YOUR INSTRUCTIONS: Return precisely the opening lines of the listing below, ending with the line that contains "TB = T // PARTS".
DATA SHOWN below:
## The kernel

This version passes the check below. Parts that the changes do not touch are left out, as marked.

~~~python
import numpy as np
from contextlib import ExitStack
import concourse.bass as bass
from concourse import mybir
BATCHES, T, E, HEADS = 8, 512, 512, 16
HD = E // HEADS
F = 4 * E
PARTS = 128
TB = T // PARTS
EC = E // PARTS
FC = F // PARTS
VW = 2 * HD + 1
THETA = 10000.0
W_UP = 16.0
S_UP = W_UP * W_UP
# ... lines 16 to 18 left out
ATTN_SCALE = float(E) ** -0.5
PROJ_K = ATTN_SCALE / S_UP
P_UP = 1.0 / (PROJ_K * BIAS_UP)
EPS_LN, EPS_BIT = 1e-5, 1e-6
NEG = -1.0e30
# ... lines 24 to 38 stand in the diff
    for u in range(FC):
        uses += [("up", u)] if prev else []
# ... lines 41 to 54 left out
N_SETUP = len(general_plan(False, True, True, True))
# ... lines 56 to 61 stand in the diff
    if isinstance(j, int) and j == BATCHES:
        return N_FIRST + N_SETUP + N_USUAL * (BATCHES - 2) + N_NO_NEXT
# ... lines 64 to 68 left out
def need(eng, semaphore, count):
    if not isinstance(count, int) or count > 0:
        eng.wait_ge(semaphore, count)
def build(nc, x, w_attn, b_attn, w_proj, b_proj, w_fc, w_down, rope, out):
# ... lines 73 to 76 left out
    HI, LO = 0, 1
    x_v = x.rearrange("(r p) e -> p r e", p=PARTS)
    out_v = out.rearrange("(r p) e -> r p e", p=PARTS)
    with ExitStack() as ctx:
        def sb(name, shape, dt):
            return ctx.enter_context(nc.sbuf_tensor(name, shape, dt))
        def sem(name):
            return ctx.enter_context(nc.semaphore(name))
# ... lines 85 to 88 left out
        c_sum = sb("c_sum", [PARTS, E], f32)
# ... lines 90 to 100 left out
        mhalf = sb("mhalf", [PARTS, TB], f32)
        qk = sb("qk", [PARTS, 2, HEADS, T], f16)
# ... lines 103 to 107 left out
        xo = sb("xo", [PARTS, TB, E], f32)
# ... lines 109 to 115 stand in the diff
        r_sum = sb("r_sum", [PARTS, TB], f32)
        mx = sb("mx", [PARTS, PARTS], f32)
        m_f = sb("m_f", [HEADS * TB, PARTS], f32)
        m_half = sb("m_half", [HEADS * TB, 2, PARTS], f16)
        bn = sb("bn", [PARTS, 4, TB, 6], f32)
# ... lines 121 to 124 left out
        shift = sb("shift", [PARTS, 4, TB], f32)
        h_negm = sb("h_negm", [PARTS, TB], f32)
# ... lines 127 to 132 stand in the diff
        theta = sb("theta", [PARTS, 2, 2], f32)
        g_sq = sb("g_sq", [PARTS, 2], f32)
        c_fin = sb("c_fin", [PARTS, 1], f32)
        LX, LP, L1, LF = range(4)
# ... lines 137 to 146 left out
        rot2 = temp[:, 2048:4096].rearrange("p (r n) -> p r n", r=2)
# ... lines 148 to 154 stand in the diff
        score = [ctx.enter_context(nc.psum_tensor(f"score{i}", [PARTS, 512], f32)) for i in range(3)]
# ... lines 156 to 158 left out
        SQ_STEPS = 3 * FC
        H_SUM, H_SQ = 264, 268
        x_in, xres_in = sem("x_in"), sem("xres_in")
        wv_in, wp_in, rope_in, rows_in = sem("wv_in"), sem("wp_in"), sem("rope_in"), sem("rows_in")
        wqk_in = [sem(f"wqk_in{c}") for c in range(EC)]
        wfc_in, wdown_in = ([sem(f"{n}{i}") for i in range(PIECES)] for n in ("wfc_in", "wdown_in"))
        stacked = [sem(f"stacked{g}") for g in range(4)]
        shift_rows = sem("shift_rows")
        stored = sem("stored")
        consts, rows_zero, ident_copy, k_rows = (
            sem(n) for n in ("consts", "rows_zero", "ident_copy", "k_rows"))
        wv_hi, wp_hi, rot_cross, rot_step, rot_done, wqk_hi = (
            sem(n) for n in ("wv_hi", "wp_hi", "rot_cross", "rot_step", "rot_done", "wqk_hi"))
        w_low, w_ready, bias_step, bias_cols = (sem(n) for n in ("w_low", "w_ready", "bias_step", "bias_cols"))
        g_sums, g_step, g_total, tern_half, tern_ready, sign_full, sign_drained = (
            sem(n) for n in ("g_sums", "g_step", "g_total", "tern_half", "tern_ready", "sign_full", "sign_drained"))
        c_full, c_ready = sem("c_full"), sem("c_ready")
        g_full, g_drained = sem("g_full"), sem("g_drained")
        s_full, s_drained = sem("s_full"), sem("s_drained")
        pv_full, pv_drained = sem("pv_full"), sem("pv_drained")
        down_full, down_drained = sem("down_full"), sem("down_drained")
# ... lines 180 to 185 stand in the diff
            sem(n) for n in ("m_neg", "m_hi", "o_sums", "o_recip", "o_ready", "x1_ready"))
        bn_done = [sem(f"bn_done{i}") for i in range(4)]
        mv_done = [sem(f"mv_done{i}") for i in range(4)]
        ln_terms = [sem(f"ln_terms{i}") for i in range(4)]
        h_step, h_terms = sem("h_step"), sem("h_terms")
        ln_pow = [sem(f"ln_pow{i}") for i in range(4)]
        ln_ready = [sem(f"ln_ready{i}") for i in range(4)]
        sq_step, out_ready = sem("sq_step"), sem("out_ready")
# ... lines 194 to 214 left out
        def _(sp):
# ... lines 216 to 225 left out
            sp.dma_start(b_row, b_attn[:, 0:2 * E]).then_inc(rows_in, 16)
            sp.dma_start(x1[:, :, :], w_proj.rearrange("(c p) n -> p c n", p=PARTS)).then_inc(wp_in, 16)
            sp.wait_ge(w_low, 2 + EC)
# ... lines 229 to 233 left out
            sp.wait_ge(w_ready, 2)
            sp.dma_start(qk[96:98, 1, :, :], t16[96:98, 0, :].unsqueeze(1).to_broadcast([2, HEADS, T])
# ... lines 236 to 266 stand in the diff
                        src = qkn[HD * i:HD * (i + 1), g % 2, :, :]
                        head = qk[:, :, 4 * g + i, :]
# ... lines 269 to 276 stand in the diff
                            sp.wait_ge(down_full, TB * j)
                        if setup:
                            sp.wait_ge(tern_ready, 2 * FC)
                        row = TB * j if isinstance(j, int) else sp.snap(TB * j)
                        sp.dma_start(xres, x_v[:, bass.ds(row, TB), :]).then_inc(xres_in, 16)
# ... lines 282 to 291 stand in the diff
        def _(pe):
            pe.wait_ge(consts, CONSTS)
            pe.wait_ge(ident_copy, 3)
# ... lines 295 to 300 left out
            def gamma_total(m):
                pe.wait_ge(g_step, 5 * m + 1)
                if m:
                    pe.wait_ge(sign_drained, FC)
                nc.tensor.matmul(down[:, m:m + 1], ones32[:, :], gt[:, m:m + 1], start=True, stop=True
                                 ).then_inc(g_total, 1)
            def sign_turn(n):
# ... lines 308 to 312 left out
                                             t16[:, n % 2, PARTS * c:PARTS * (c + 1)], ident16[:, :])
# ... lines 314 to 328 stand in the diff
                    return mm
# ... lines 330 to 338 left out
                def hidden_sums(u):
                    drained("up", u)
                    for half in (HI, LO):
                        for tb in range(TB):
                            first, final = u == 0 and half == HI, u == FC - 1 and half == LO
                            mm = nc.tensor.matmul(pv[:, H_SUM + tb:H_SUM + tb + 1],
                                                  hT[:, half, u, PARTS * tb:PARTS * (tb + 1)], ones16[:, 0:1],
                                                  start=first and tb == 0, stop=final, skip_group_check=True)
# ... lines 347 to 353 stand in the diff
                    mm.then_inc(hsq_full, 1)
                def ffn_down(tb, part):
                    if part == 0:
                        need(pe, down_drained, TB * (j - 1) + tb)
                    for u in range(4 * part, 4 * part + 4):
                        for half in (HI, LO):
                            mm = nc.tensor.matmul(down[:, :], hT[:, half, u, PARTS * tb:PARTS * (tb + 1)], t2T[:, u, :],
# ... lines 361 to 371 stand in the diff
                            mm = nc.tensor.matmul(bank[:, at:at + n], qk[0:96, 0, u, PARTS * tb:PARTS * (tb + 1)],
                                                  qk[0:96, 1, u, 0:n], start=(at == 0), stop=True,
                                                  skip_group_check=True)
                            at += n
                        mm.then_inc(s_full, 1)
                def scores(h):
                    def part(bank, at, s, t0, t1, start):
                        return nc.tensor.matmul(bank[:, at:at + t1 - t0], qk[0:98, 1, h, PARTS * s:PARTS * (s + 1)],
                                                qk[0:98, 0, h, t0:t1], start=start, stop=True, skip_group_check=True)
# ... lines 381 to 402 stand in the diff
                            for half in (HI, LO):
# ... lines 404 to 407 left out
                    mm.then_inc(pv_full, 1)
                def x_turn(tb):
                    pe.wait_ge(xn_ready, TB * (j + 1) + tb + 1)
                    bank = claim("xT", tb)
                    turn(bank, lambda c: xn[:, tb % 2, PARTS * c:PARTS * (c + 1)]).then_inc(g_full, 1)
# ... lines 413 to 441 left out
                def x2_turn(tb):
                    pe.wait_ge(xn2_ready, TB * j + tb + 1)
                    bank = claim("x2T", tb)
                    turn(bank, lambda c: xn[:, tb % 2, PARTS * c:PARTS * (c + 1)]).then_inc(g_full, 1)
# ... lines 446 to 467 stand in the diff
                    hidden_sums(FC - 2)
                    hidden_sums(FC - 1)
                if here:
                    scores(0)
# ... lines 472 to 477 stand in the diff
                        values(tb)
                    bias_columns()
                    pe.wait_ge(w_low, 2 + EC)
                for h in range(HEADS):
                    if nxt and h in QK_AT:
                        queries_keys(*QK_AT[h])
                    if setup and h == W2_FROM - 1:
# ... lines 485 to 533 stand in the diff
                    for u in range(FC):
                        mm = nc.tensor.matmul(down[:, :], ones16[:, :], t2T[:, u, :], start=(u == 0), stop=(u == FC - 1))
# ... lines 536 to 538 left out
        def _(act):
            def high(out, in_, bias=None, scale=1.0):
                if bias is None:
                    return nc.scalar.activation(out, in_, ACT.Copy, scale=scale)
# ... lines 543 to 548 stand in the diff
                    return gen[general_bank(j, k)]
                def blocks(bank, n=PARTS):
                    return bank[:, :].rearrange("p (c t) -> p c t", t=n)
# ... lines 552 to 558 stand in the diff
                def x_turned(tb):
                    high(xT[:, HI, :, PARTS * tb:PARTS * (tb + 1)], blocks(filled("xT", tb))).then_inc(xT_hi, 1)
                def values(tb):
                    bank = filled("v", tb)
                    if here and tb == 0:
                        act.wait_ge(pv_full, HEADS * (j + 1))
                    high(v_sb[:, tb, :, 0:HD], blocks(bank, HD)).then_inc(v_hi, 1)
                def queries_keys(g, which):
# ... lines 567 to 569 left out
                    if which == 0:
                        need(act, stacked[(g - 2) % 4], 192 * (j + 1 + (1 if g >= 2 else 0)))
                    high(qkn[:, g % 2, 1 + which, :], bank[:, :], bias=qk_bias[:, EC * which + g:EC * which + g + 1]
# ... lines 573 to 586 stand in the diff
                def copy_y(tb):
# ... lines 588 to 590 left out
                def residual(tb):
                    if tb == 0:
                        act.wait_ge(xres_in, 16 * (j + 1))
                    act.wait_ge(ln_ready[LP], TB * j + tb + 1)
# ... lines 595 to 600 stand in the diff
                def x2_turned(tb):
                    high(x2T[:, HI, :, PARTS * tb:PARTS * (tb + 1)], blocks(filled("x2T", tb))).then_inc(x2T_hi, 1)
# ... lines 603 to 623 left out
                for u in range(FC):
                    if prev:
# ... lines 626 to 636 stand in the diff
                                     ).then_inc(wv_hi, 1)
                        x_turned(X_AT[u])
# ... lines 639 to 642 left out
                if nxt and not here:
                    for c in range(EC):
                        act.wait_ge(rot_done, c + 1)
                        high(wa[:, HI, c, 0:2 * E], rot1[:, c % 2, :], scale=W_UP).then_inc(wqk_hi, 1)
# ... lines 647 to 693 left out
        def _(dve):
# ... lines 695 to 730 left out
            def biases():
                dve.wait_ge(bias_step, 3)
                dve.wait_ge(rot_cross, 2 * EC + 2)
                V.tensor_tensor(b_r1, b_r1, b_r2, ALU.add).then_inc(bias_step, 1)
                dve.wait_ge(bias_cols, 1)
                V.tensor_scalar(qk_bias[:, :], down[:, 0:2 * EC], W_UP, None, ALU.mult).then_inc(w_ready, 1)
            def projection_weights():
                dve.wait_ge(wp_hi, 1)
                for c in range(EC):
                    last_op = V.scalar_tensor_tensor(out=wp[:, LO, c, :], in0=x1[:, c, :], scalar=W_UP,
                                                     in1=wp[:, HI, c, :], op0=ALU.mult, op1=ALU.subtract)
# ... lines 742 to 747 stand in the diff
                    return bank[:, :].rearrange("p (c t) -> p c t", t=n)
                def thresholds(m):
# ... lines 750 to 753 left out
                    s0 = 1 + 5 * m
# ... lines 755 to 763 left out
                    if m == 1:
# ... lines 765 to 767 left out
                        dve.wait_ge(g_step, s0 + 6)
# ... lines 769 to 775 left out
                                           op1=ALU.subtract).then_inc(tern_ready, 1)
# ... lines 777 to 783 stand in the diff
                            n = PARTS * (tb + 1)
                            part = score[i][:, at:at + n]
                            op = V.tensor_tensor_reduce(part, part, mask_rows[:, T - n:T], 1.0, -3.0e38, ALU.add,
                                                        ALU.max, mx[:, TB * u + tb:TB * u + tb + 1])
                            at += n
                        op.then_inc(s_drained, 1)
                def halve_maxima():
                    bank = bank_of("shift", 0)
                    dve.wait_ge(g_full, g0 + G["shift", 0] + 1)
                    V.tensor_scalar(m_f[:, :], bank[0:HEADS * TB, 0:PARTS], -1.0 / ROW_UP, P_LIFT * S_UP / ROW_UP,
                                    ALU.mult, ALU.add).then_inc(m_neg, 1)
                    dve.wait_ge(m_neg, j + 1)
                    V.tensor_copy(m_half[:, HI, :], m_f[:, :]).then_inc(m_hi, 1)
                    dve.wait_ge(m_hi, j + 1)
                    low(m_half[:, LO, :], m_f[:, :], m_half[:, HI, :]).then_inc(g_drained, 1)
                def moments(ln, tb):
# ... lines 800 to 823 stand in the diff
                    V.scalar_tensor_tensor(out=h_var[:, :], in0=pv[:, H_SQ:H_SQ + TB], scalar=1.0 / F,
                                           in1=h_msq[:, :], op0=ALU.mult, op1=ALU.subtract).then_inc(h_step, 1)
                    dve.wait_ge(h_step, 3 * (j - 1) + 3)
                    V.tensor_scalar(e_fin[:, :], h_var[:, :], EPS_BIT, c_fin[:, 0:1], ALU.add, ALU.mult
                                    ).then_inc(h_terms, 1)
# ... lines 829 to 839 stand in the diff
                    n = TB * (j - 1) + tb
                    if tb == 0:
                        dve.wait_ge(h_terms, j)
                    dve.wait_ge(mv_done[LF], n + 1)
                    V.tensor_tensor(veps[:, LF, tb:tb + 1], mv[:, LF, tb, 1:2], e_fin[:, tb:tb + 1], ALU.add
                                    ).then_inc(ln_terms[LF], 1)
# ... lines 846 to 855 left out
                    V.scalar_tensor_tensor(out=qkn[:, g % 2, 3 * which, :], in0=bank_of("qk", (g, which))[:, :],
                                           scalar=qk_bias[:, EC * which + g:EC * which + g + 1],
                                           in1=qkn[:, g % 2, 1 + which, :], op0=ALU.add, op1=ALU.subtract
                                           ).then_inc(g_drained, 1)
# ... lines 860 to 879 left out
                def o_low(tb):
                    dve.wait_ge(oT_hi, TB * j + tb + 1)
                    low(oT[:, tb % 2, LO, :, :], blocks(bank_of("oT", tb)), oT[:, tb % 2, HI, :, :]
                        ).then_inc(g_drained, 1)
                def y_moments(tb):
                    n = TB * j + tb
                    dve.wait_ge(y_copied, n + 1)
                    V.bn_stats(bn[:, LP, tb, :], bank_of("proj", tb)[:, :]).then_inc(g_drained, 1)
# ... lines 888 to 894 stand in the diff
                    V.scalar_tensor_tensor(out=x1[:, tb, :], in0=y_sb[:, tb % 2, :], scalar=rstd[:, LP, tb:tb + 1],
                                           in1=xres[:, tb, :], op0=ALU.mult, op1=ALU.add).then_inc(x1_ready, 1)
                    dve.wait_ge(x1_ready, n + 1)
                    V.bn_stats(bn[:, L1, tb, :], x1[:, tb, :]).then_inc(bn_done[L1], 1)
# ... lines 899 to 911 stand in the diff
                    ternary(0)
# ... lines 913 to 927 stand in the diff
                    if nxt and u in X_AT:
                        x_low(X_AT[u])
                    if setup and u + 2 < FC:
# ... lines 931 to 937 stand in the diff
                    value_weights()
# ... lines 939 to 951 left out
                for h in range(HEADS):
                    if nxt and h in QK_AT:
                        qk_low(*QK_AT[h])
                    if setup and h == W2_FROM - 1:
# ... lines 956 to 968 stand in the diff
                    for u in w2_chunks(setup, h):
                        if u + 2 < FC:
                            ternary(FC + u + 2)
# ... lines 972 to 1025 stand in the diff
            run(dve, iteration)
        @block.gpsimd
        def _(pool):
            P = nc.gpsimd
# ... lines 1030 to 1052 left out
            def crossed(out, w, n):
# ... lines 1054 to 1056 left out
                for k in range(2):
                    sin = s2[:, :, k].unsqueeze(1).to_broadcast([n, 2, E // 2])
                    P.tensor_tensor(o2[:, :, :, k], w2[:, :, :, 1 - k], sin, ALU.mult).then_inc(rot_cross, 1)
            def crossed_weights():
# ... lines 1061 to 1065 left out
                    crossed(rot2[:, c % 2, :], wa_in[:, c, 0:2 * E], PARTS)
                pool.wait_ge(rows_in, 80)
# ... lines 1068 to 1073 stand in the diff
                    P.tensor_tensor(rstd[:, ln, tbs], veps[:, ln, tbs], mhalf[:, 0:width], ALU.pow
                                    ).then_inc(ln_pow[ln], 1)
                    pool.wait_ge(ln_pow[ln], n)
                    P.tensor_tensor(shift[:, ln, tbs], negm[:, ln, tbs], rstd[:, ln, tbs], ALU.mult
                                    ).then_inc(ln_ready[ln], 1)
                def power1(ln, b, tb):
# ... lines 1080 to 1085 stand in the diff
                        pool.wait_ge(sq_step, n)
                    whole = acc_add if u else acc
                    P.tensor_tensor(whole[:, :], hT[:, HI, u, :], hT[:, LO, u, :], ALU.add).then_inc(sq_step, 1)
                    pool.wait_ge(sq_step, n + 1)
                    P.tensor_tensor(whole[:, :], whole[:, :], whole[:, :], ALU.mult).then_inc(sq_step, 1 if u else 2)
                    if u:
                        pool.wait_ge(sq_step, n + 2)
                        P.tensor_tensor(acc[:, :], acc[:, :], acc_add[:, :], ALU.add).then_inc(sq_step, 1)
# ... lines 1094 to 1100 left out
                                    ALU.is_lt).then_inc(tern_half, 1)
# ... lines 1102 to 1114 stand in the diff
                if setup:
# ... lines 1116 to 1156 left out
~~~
End of DATA SHOWN.
OUTPUT BELOW:
## The kernel

This version passes the check below. Parts that the changes do not touch are left out, as marked.

~~~python
import numpy as np
from contextlib import ExitStack
import concourse.bass as bass
from concourse import mybir
BATCHES, T, E, HEADS = 8, 512, 512, 16
HD = E // HEADS
F = 4 * E
PARTS = 128
TB = T // PARTS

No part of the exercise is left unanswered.